Docker Basics #6: .dockerignore and the Build Context — Using the Cache Well
The final post of the Docker Basics series. We’ve containerized a small app, run it, kept its data, and pushed it to a registry. This post drills into one problem — why images get fat and why builds get slow — and the two tools that fix both: .dockerignore and the layer cache.

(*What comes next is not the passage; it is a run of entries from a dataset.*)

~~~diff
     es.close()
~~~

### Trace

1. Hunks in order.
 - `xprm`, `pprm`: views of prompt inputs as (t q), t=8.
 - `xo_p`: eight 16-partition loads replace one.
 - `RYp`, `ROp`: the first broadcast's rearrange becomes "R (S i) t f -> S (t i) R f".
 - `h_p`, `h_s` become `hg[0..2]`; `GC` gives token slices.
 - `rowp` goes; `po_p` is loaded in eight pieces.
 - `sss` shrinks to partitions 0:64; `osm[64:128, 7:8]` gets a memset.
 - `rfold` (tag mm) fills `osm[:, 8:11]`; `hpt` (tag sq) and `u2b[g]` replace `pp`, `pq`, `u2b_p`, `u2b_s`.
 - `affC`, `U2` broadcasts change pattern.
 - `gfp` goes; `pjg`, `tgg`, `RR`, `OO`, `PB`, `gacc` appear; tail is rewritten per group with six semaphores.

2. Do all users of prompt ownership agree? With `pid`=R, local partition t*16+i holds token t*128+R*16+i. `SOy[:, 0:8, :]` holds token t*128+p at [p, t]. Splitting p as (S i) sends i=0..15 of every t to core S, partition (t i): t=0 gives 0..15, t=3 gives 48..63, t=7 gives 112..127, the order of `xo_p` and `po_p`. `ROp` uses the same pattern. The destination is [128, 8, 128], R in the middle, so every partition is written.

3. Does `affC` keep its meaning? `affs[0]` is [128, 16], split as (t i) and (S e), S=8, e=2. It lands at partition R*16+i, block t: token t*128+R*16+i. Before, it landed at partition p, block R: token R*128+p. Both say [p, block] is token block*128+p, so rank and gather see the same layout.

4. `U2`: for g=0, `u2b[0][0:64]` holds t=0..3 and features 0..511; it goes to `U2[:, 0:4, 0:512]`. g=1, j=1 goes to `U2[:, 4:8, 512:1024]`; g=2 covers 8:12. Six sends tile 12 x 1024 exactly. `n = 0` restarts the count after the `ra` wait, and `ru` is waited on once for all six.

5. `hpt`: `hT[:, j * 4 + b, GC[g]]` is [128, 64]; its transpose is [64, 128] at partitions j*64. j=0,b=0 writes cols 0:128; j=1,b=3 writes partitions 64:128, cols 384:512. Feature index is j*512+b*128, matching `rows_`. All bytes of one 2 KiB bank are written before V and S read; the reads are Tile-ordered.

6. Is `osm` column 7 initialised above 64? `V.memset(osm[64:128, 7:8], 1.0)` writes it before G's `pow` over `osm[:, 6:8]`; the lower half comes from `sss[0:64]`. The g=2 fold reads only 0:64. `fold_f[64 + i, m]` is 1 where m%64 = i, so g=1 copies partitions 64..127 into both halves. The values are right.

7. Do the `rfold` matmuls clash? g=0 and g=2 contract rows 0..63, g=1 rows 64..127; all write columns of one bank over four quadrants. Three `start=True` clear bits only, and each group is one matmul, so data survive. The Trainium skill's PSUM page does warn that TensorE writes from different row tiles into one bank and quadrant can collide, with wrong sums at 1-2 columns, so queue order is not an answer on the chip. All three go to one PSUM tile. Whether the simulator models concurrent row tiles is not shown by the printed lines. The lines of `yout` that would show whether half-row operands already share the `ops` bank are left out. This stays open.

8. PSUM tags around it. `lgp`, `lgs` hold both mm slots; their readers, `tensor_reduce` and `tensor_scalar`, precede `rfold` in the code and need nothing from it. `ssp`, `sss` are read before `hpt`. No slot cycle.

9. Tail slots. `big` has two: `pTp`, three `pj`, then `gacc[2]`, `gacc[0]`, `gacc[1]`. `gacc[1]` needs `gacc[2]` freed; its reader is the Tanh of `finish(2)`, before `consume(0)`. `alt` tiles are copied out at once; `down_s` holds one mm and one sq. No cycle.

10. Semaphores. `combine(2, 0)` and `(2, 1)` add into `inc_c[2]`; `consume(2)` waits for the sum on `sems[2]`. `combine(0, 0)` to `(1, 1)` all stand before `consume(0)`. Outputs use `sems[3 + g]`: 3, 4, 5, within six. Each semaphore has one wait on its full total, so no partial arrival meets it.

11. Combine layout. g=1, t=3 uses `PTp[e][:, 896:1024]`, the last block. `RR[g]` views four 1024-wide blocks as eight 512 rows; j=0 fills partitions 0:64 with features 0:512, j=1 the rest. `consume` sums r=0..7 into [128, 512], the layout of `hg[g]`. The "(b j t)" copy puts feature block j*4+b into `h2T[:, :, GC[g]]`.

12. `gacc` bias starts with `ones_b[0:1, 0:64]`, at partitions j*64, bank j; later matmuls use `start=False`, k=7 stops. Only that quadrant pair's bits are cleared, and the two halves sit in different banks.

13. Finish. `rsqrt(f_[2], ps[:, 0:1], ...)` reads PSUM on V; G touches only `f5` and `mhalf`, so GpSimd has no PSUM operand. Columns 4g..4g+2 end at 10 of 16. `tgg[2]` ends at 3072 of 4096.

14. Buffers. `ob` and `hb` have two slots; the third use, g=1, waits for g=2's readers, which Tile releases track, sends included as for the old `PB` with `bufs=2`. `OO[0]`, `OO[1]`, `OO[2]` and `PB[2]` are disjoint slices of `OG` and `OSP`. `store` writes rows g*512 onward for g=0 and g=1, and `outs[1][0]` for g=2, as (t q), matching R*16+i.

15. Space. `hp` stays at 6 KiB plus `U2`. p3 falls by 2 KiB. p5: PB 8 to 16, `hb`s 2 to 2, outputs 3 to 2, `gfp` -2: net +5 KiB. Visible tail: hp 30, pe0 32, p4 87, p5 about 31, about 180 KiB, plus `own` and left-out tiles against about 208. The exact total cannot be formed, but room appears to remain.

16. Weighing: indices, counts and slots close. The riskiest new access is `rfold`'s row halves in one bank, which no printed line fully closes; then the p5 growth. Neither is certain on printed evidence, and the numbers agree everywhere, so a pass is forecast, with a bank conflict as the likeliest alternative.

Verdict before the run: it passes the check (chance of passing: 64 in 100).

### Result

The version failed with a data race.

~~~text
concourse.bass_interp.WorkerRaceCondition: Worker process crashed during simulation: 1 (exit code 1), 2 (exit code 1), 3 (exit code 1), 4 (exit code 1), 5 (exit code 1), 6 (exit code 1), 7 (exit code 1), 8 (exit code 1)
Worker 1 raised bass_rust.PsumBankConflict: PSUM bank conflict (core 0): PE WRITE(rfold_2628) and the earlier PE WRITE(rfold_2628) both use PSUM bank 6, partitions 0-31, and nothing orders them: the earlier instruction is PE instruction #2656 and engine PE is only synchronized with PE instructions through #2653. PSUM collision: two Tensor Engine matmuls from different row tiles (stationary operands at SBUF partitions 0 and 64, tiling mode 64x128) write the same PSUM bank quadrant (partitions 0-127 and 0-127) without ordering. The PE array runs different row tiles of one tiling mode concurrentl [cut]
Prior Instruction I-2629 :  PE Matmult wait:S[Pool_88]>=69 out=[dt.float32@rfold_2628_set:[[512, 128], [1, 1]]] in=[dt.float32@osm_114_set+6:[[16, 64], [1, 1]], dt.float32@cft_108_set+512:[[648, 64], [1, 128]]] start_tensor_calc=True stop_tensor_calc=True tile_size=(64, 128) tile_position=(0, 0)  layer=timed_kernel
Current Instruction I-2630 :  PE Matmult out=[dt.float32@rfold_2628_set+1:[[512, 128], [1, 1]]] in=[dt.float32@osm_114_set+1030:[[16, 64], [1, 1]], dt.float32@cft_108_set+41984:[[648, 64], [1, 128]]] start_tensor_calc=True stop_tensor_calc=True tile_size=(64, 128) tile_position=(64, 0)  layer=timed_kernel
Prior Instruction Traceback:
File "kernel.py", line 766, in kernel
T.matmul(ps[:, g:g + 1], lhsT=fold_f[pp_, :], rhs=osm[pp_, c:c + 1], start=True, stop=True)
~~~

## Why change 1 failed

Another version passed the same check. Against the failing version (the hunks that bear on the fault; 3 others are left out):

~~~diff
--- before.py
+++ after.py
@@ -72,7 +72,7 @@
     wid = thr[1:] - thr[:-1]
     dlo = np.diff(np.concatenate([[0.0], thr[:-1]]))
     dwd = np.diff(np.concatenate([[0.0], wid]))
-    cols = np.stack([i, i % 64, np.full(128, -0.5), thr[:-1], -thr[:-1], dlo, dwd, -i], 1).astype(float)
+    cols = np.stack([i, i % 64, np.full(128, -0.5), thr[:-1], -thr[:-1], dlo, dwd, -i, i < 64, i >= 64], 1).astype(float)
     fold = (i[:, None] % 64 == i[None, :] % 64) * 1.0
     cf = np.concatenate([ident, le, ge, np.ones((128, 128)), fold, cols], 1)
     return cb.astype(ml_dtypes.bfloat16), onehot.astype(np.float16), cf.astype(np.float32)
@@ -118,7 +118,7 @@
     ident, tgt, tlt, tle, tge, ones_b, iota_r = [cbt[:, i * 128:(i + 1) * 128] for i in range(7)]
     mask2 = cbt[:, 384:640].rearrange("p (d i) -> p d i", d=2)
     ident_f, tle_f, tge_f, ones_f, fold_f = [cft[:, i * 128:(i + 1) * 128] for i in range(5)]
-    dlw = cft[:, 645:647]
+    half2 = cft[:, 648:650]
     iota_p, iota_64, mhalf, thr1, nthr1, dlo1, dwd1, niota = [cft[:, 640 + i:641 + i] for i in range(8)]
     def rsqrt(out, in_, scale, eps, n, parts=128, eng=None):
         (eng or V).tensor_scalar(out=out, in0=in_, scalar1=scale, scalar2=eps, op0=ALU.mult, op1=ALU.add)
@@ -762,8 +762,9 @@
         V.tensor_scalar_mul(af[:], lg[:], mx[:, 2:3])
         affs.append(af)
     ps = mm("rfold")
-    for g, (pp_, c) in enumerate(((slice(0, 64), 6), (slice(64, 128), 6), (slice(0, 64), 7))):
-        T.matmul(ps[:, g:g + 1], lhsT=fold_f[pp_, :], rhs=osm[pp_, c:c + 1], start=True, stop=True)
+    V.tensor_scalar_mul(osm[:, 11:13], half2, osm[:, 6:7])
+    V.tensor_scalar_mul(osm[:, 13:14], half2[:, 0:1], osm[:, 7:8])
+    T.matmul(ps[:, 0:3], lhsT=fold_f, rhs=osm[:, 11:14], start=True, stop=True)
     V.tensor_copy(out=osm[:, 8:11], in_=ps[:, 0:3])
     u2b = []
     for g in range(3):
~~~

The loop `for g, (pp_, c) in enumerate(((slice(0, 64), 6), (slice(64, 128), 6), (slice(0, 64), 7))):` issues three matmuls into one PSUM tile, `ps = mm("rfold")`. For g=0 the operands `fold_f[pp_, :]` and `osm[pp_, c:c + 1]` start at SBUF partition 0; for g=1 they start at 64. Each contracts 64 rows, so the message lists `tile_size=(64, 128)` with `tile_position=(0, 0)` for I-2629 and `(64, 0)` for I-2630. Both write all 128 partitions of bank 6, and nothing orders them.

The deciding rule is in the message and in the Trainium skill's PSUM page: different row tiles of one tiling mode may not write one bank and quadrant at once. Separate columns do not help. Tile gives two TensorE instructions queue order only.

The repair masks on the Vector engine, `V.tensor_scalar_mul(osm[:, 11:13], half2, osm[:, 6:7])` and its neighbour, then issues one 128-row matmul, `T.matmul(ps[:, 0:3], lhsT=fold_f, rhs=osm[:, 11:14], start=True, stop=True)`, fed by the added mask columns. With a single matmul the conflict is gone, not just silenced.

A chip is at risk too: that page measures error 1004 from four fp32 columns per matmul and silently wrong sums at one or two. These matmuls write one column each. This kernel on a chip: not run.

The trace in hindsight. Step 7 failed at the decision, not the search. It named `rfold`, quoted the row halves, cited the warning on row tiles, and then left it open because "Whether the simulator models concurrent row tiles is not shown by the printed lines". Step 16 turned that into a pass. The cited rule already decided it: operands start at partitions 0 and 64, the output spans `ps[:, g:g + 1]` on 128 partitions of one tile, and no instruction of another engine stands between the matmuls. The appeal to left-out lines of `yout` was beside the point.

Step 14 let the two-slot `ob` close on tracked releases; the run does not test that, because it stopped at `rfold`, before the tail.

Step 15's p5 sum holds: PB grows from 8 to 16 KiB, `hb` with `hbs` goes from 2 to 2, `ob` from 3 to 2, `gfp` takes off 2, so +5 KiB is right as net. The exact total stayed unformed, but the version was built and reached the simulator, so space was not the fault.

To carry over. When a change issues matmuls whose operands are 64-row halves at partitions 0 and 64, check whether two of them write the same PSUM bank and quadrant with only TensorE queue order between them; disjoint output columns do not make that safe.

This post in the Docker Basics series:
- #1 What is a container
- #2 Writing your first Dockerfile
- #3 Images and containers
- #4 Volumes and networks
- #5 Registries — Docker Hub, GHCR, push/pull
- #6
.dockerignoreand the build context ← this post
The build context — what Docker does before the build starts #
When you run docker build -t myapp ., the trailing dot is the build context. Before the build starts, Docker bundles up the entire directory and ships it to the daemon.
host docker daemon
┌──────────────────┐ ┌─────────────────┐
│ ./hello-docker │ │ │
│ ├ app.py │ tar archive │ │
│ ├ requirements │ ───────────▶ │ build │
│ ├ Dockerfile │ │ │
│ ├ ... │ │ │
│ └ .git/ │ └─────────────────┘
└──────────────────┘That’s the line you see in build output:
=> [internal] load build context 500ms
=> => transferring context: 152MBThe bigger that 152MB:
- The slower the build is to start.
- The more memory / disk Docker daemon holds it in.
- The more work goes into change detection (cache key calculation).
- And most importantly — files in there can be baked into the image by an instruction like
COPY . ..
Two things to keep separate:
- What ships as context — every file the daemon receives.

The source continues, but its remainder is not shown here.